I am exploring System.Numerics.Vector with .NET Framework 4.7.2 (the project I am working on cannot be migrated to .NET Core 3 and use the new Intrinsics namespace yet). The project is processing very large CSV/TSV files and we spend a lot of times looping through strings to find commas, quotes, etc. and I am trying to speed up the process.
So far, I have been able to use Vector to identify if a string contains a given character or not (using EqualsAny method). That’s great, but I want to go a little further. I want to efficiently find the index of that character using Vector. I do not know how. Below is he function I use to determine if a string contains a comma or not.

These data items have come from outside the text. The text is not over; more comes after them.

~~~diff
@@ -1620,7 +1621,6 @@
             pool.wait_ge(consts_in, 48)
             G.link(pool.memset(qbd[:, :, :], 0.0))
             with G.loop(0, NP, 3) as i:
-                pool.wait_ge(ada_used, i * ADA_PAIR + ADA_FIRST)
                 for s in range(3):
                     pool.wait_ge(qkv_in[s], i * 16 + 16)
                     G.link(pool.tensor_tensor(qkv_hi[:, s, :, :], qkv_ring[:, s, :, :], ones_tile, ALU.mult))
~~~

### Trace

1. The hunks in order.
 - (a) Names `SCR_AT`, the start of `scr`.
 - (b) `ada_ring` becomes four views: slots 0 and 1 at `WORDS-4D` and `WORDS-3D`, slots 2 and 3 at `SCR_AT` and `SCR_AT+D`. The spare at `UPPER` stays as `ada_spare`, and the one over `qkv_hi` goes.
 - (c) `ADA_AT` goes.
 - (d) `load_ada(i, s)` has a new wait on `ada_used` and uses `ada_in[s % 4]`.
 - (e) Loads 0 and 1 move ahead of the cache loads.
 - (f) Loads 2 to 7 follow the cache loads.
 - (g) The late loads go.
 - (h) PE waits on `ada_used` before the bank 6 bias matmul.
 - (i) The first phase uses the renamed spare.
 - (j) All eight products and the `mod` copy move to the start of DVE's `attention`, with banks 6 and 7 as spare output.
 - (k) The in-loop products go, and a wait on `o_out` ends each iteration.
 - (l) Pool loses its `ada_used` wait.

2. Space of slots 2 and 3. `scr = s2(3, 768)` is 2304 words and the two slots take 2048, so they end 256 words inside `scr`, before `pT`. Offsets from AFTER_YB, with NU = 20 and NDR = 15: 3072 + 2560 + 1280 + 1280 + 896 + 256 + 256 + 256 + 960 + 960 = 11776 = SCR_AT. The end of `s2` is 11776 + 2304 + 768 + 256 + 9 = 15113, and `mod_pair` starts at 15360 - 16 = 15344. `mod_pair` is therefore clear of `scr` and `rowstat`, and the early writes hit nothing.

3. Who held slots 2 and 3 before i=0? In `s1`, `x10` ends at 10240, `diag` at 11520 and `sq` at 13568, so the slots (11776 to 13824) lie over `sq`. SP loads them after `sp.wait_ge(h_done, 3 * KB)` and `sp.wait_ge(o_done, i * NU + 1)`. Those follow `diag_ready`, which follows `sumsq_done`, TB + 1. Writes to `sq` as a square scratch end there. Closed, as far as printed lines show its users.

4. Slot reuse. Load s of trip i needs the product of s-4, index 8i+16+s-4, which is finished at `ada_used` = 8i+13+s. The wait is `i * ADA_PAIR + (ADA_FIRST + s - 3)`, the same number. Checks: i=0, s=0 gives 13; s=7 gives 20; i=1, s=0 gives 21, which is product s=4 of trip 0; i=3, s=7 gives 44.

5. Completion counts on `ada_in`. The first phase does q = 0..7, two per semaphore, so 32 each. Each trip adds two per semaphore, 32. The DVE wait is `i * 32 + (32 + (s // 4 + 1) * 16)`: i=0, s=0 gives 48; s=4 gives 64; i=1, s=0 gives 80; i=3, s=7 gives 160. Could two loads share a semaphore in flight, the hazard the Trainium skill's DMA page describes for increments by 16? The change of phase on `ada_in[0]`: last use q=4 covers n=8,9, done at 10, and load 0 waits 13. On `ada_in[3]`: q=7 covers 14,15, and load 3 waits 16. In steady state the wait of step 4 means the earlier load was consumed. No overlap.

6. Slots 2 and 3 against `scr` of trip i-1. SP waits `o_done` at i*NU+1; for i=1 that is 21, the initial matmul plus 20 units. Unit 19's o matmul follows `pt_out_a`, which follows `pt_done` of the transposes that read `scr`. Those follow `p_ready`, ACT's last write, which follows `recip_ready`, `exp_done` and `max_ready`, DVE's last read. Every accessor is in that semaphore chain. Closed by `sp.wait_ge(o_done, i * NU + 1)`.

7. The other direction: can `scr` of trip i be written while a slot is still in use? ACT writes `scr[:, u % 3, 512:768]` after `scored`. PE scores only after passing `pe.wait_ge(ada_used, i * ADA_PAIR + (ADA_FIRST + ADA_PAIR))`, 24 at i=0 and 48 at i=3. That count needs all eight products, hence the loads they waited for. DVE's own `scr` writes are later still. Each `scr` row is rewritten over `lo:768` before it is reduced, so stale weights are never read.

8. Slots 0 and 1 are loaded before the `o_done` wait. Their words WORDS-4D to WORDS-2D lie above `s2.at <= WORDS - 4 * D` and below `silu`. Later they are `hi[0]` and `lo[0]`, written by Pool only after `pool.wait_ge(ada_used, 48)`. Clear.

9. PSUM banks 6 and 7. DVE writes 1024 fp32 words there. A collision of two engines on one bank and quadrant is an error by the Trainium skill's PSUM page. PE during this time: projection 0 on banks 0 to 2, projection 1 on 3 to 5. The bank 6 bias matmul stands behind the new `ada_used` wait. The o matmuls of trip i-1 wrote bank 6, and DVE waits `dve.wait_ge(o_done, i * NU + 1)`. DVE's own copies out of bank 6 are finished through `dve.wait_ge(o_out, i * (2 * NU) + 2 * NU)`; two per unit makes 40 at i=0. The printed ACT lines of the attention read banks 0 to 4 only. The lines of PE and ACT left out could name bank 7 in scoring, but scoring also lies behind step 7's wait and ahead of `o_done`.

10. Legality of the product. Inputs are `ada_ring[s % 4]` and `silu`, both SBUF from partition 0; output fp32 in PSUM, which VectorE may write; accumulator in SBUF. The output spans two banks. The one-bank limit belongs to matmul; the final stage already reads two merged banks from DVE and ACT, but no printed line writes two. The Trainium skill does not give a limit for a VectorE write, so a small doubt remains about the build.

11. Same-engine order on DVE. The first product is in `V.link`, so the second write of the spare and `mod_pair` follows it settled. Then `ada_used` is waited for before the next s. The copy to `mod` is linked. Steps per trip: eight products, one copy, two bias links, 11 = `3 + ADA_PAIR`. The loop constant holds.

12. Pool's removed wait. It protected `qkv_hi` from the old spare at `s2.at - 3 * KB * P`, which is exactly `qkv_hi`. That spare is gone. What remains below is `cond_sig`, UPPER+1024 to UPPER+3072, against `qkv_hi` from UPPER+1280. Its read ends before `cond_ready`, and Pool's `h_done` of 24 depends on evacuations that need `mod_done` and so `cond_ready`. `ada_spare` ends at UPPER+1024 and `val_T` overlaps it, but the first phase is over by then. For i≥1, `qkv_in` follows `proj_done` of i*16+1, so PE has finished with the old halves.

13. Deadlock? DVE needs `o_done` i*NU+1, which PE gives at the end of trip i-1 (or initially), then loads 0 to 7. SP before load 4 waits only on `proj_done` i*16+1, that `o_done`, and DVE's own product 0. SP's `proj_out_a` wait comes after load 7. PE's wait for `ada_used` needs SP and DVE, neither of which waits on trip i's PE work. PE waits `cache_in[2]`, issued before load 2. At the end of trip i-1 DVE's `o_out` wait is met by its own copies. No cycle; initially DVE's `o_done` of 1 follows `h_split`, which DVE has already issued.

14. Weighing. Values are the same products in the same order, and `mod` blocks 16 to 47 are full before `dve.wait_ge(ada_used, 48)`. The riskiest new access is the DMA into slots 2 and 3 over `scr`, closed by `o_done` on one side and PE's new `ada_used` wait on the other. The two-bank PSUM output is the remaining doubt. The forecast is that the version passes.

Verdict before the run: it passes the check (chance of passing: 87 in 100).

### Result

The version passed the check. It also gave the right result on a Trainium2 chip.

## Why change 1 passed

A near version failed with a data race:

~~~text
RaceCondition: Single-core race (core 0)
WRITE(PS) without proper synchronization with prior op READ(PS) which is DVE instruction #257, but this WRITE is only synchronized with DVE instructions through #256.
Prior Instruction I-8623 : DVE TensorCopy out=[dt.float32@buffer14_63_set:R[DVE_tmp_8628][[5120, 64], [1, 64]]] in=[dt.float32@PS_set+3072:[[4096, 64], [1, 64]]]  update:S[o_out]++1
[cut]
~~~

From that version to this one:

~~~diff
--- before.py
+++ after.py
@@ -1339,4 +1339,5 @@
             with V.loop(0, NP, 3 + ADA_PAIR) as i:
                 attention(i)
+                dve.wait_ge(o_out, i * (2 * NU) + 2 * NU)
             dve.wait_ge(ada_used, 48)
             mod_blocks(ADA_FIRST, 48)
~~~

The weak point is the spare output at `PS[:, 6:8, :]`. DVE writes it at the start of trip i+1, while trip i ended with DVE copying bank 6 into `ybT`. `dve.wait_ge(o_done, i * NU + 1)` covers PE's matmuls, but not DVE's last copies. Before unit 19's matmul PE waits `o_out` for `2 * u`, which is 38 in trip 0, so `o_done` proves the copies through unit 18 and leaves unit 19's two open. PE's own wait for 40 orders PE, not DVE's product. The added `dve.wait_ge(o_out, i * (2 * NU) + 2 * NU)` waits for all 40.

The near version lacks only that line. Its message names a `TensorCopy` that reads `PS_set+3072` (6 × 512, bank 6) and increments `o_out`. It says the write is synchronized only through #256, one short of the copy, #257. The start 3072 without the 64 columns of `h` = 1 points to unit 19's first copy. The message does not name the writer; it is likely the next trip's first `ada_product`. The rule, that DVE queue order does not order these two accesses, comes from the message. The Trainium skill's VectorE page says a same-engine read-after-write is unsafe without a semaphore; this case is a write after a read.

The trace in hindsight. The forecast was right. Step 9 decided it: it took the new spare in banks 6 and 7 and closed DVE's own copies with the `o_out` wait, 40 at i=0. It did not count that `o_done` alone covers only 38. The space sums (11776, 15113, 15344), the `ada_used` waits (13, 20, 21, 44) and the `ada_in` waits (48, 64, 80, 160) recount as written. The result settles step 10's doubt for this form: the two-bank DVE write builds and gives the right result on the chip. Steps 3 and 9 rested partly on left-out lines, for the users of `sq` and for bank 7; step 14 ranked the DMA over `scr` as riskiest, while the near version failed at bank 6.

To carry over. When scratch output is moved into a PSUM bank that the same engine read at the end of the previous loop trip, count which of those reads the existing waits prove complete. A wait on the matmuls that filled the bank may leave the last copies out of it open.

private static readonly char Comma = ',';
public static bool HasCommas(this string s)
{
if (s == null)
{
return false;
}
ReadOnlySpan<char> charSpan = s.AsSpan();
ReadOnlySpan<Vector<ushort>> charAsVectors = MemoryMarshal.Cast<char, Vector<ushort>>(charSpan);
foreach (Vector<ushort> v in charAsVectors)
{
bool foundCommas = Vector.EqualsAny(v, StringExtensions.Commas);
if (foundCommas)
{
return true;
}
}
int numberOfCharactersProcessedSoFar = charAsVectors.Length * Vector<ushort>.Count;
if (s.Length > numberOfCharactersProcessedSoFar)
{
for (int i = numberOfCharactersProcessedSoFar; i < s.Length; i++)
{
if (s[i] == ',')
{
return true;
}
}
}
return false;
}
I understand that I could use the function above and scan the resulting Vector, but it would defeat the purpose of using a Vector. I heard about the new Intrinsics library that could help, but I cannot upgrade my project to .NET Core 3.
Given a Vector, how would you efficiently find the position of a character? Is there a clever trick that I am not aware of?